Benchmarks are one data point, not the answer

A few caveats keep me from trusting any single leaderboard. SWE-bench Verified is saturating near 90%, which means it has lost most of its discriminating power at the top. Harness effects mean the published number depends heavily on the scaffold. And some tools, like Cursor, report their own internal benchmark rather than the public one, which makes direct comparison harder.

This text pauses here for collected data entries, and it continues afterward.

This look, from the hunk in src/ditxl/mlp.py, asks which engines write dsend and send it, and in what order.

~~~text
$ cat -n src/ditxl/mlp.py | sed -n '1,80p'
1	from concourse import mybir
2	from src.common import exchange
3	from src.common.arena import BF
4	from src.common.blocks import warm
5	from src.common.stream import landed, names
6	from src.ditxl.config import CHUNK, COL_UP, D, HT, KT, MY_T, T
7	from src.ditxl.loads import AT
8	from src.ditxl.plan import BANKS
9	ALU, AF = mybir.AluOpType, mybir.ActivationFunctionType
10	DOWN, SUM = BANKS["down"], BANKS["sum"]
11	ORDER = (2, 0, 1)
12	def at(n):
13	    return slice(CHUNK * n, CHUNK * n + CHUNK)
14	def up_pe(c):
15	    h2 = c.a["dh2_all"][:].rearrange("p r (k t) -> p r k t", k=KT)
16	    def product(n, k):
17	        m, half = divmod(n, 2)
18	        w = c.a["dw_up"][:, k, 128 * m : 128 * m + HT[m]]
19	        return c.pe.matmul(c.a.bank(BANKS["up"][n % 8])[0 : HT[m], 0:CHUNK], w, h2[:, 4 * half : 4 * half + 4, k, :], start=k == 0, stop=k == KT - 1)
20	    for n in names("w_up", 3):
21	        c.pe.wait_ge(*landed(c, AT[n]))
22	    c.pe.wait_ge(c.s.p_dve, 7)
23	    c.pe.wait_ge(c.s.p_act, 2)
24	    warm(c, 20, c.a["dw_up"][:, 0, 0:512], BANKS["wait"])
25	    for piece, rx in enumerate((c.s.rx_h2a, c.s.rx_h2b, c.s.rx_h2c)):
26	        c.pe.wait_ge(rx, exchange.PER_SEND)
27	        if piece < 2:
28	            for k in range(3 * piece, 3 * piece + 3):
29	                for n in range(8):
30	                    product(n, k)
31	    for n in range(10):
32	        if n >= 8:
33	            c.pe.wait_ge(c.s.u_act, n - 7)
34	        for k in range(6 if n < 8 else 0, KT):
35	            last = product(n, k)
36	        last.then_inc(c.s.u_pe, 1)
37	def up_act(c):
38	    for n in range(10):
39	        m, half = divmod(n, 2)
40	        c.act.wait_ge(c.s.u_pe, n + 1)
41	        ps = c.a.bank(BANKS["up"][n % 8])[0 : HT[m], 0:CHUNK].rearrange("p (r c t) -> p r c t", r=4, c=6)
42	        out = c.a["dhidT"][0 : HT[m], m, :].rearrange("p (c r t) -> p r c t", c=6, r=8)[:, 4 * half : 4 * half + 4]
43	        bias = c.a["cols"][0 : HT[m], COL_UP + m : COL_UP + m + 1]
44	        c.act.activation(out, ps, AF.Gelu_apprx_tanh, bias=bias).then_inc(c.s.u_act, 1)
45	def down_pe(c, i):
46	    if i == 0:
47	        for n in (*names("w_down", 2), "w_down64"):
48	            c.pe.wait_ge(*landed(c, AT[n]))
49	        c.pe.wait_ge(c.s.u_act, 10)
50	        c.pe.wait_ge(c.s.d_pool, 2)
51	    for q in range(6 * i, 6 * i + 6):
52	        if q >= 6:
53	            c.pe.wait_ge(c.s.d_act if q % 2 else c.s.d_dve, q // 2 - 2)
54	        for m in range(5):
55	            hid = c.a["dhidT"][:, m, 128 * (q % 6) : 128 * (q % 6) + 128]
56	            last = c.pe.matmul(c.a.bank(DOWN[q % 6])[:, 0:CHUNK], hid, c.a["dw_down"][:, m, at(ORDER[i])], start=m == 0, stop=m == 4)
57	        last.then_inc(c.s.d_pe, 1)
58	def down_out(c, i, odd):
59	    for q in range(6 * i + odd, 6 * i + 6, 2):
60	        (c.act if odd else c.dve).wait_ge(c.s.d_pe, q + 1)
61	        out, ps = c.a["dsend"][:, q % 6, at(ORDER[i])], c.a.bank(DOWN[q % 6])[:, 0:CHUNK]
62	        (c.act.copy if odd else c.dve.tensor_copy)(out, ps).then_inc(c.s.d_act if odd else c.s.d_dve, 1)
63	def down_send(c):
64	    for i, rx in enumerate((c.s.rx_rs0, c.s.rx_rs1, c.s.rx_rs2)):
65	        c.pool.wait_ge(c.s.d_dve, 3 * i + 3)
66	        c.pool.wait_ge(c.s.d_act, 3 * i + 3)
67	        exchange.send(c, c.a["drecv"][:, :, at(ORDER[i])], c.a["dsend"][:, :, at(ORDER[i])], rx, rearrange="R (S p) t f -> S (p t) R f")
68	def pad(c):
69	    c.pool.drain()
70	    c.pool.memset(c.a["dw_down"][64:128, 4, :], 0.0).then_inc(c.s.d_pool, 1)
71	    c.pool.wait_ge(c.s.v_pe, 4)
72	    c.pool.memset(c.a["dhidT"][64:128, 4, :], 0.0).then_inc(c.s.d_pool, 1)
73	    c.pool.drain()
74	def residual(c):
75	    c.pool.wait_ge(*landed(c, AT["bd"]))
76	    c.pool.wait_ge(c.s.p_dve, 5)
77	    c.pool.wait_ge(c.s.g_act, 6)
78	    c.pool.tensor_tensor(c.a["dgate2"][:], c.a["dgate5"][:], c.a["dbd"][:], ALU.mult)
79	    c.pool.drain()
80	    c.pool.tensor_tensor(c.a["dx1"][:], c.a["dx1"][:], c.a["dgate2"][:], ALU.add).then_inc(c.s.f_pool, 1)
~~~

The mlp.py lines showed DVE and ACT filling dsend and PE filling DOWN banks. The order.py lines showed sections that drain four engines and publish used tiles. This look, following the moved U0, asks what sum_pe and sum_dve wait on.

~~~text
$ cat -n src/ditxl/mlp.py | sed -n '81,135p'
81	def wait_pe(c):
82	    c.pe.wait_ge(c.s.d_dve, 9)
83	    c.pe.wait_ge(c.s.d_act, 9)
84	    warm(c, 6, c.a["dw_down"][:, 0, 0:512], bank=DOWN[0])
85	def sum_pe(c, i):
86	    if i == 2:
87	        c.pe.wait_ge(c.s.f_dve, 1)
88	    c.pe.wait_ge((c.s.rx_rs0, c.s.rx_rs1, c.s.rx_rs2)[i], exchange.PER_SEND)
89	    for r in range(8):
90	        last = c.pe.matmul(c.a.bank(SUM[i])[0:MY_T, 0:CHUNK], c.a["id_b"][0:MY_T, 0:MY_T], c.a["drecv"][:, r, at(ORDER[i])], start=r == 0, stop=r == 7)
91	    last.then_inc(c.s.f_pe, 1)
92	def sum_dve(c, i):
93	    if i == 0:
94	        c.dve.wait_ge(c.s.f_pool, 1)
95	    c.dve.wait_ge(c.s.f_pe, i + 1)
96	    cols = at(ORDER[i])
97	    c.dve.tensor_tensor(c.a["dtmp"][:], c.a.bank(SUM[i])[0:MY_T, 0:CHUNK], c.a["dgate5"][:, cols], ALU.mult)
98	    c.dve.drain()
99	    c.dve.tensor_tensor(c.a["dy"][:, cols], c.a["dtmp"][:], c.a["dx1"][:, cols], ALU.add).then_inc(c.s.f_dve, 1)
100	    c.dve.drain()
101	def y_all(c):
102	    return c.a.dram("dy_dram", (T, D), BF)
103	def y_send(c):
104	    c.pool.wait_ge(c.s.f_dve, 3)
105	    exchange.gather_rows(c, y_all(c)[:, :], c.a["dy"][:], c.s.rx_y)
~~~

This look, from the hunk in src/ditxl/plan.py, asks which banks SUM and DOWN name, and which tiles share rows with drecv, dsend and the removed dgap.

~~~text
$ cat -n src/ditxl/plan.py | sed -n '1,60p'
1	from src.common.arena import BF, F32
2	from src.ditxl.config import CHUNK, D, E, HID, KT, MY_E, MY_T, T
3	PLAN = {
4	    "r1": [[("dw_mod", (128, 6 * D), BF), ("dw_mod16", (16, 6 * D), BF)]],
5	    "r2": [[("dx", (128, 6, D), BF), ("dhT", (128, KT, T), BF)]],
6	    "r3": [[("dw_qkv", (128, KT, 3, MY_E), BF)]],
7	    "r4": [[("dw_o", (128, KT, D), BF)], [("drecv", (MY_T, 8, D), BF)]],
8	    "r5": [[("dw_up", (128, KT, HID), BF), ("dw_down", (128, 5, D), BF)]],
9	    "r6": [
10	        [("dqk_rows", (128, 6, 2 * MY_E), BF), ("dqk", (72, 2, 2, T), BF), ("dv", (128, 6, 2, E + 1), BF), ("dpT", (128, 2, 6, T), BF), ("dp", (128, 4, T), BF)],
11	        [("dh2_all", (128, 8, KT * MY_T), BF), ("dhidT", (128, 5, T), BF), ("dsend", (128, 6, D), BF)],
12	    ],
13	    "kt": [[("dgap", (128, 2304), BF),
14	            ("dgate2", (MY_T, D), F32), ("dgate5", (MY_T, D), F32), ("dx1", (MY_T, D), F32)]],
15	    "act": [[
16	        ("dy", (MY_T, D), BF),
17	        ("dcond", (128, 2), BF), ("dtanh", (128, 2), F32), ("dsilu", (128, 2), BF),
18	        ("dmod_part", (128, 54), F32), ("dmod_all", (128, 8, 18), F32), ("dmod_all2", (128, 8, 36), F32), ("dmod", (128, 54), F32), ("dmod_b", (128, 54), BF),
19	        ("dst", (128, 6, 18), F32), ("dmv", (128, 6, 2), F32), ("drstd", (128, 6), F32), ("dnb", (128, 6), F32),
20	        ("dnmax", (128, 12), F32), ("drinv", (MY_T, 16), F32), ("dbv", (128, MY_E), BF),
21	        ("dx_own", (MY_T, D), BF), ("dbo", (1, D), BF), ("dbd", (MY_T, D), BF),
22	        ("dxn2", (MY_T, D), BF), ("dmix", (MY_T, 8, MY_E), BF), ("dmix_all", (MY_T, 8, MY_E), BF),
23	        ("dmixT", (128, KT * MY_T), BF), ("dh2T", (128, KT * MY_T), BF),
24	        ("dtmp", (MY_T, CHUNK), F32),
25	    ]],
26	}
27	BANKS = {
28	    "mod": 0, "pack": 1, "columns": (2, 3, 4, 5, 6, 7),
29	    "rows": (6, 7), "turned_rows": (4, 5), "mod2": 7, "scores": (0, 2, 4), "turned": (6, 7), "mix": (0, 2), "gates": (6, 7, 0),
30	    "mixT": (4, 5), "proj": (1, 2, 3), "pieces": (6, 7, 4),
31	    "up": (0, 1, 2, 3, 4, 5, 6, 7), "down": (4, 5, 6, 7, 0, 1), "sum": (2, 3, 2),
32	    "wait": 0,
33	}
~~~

The practical consequence is that the only benchmark that answers your question is your own codebase with your own task mix. Independent aggregators like Artificial Analysis are useful for triangulation, but they are a starting point, not a verdict. Though, special mention to Artificial Analysis for including harness efficiency in their scoring, this is getting interesting.

What I settled on

As of today, I essentially run on 2 distinct tools: OpenCode and Cursor.

OpenCode is an efficient bring-your-own-key harness that can use any cheap model like GLM 5.1, open-weight or otherwise, and pay only for what I use. For the hard multi-file/multi-repository work where the extra accuracy clearly pays off, I reach for a premium harness like Cursor, directly integrated with my IDE. Though, to be honest, it’s also because I am old-school and prefer the IDE experience. But the important point here is that the split follows the task complexity rather than the marketing.

If you take one thing from this: measure cost per finished task on your own work, not leaderboard score. The harness you choose and the task complexity you actually face will decide your bill far more than which lab trained the model. And remember that the American labs are merchants of tokens, not models. It’s in their interest to sell you as many tokens as possible, not the other way around.